WHAT THE TASK REQUIRES
Go through the material underneath and show every line where the string "memset" occurs.

GIVEN RECORDS

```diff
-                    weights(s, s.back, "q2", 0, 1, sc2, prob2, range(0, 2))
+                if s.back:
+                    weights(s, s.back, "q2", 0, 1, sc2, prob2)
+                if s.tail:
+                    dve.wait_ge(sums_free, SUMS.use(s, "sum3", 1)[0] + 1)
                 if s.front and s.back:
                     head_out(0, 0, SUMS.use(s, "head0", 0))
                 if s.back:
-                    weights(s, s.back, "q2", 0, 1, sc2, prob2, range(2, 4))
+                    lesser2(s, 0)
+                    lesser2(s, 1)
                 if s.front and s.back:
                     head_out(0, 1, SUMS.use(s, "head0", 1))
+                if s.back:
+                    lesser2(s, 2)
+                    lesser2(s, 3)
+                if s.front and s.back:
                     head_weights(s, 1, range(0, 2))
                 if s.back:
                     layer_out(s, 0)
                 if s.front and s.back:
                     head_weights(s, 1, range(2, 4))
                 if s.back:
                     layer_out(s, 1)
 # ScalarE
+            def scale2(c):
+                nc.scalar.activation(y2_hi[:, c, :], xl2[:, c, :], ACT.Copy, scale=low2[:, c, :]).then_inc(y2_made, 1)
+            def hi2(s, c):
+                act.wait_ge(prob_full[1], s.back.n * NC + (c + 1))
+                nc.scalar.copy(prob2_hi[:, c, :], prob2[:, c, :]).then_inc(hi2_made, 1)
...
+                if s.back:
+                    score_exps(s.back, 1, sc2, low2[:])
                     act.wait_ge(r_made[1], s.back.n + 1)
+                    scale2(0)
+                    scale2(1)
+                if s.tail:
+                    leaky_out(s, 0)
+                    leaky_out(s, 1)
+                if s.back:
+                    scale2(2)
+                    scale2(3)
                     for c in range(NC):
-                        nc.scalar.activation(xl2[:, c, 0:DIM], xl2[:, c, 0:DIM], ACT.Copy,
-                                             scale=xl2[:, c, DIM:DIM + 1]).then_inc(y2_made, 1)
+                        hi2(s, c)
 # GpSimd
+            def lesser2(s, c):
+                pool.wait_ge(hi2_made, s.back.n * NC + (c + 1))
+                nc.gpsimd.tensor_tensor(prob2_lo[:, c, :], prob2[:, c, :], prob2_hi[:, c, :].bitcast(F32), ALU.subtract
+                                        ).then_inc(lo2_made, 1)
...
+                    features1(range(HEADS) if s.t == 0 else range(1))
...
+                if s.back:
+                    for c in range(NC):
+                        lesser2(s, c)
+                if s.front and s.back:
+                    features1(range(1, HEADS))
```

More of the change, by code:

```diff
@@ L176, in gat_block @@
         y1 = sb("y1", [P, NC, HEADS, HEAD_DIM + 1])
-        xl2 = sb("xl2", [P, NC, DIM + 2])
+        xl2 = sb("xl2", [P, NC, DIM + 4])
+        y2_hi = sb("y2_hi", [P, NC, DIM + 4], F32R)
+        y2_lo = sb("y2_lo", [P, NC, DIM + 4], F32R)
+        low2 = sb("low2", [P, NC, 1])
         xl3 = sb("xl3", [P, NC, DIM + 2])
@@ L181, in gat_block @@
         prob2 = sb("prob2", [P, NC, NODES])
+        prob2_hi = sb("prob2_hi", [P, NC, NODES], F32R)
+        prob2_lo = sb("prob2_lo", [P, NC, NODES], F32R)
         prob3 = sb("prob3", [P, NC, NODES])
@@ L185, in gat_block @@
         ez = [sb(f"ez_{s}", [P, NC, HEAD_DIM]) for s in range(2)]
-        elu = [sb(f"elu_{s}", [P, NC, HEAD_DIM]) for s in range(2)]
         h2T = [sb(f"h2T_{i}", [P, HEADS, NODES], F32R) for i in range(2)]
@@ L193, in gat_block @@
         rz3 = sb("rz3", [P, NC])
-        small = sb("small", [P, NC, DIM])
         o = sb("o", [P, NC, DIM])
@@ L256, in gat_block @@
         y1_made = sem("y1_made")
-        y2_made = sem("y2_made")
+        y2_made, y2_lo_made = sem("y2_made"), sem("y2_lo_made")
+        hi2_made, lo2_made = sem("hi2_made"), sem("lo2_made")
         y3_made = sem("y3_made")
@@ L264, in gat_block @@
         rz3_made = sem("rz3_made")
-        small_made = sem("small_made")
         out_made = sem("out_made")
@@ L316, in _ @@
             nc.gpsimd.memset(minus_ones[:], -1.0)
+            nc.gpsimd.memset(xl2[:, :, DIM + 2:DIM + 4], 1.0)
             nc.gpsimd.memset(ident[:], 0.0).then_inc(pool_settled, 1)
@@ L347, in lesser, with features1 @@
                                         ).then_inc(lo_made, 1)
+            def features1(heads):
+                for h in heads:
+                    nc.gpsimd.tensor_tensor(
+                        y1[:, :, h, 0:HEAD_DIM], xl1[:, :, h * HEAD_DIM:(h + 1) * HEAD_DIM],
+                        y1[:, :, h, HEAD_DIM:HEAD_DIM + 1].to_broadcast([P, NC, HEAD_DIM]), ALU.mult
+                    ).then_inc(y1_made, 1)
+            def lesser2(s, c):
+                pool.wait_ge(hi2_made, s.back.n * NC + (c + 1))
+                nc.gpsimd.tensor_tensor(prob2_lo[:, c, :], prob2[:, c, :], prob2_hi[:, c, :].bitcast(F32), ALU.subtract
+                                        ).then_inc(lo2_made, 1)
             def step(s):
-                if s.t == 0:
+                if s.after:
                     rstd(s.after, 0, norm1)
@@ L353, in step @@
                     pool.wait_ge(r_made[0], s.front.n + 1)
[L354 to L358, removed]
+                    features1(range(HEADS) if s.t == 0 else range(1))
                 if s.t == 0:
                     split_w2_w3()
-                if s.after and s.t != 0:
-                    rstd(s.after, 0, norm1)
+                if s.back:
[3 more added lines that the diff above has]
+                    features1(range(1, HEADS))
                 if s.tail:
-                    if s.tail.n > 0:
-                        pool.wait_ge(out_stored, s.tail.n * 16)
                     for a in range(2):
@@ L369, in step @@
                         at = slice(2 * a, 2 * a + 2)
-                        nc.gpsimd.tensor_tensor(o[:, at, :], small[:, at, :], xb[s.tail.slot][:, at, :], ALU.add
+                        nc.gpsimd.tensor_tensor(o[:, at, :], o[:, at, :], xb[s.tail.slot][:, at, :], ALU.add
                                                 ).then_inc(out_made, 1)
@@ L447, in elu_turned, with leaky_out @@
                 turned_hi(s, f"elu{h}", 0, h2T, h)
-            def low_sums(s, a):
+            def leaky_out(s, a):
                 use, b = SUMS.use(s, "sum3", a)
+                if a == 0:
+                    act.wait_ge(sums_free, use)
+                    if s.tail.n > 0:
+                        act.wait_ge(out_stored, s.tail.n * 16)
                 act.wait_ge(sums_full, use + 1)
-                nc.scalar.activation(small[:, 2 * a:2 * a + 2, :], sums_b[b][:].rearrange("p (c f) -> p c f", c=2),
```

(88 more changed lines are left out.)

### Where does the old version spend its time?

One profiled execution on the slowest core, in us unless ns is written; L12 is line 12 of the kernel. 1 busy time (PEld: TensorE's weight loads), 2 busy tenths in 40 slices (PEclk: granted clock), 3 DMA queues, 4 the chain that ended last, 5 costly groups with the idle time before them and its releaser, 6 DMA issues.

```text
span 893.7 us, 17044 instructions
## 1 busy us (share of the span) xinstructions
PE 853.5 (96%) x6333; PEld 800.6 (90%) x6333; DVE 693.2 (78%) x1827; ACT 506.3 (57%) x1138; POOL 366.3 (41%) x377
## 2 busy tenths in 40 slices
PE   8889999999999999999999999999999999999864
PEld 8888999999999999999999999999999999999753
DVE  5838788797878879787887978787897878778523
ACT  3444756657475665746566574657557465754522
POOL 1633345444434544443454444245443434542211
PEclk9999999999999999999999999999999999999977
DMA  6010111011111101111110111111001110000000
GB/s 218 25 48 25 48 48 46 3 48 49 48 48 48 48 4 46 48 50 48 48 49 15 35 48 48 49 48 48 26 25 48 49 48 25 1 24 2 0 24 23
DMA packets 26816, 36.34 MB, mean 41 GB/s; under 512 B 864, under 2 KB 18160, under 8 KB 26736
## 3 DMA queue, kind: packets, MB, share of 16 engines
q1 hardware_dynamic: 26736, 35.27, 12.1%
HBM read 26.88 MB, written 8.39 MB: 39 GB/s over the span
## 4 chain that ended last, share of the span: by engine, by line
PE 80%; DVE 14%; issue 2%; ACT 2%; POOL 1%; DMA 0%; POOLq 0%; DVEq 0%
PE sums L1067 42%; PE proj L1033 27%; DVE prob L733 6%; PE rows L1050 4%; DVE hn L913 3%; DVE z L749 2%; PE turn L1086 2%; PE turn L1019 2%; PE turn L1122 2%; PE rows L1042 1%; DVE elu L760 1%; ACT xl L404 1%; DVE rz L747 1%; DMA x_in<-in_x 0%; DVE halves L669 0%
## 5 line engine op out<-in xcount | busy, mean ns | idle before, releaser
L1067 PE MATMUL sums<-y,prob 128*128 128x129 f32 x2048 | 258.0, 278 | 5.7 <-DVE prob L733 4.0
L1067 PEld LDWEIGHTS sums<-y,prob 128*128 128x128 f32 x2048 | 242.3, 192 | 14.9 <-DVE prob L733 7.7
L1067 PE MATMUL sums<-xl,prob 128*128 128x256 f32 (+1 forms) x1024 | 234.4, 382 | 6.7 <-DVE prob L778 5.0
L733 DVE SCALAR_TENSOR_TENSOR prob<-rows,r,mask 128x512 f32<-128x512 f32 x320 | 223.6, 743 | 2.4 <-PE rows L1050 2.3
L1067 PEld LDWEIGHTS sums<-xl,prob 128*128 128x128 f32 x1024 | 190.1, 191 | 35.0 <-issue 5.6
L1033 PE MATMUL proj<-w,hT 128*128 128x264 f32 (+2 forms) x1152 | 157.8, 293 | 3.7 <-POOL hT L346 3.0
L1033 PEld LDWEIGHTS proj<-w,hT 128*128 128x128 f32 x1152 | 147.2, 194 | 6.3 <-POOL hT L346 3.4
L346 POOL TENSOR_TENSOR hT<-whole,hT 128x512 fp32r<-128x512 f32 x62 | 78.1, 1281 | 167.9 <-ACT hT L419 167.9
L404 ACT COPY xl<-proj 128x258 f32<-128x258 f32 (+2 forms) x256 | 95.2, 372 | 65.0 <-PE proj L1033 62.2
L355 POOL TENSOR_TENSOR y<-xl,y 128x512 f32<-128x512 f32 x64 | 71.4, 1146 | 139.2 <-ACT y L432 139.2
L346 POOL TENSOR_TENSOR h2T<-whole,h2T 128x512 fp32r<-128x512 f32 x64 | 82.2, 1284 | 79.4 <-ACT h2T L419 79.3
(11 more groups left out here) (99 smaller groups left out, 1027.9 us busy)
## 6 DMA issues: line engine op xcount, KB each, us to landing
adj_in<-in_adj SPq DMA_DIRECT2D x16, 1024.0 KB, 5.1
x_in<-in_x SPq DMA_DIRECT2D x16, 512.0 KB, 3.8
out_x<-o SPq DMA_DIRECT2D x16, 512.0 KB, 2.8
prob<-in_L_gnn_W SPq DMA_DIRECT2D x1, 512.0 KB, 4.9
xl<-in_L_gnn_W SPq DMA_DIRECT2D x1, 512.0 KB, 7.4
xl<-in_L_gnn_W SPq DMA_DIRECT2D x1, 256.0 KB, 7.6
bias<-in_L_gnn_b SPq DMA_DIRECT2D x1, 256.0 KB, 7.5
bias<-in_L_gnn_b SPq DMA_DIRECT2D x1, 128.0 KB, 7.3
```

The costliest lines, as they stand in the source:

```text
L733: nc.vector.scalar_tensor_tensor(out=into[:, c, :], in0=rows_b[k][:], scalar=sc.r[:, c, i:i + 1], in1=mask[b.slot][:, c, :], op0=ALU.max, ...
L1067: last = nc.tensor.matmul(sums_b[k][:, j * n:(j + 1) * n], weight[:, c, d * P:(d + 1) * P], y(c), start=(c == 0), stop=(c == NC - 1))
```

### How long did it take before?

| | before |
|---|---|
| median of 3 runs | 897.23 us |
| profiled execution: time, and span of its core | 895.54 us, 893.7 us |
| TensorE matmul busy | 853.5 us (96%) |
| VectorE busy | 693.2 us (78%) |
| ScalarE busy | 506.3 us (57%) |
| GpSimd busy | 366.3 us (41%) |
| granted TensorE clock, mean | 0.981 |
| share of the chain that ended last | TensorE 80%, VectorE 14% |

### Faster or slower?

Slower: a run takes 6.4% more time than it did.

OUTPUT BELOW
             nc.gpsimd.memset(minus_ones[:], -1.0)
+            nc.gpsimd.memset(xl2[:, :, DIM + 2:DIM + 4], 1.0)
             nc.gpsimd.memset(ident[:], 0.0).then_inc(pool_settled, 1)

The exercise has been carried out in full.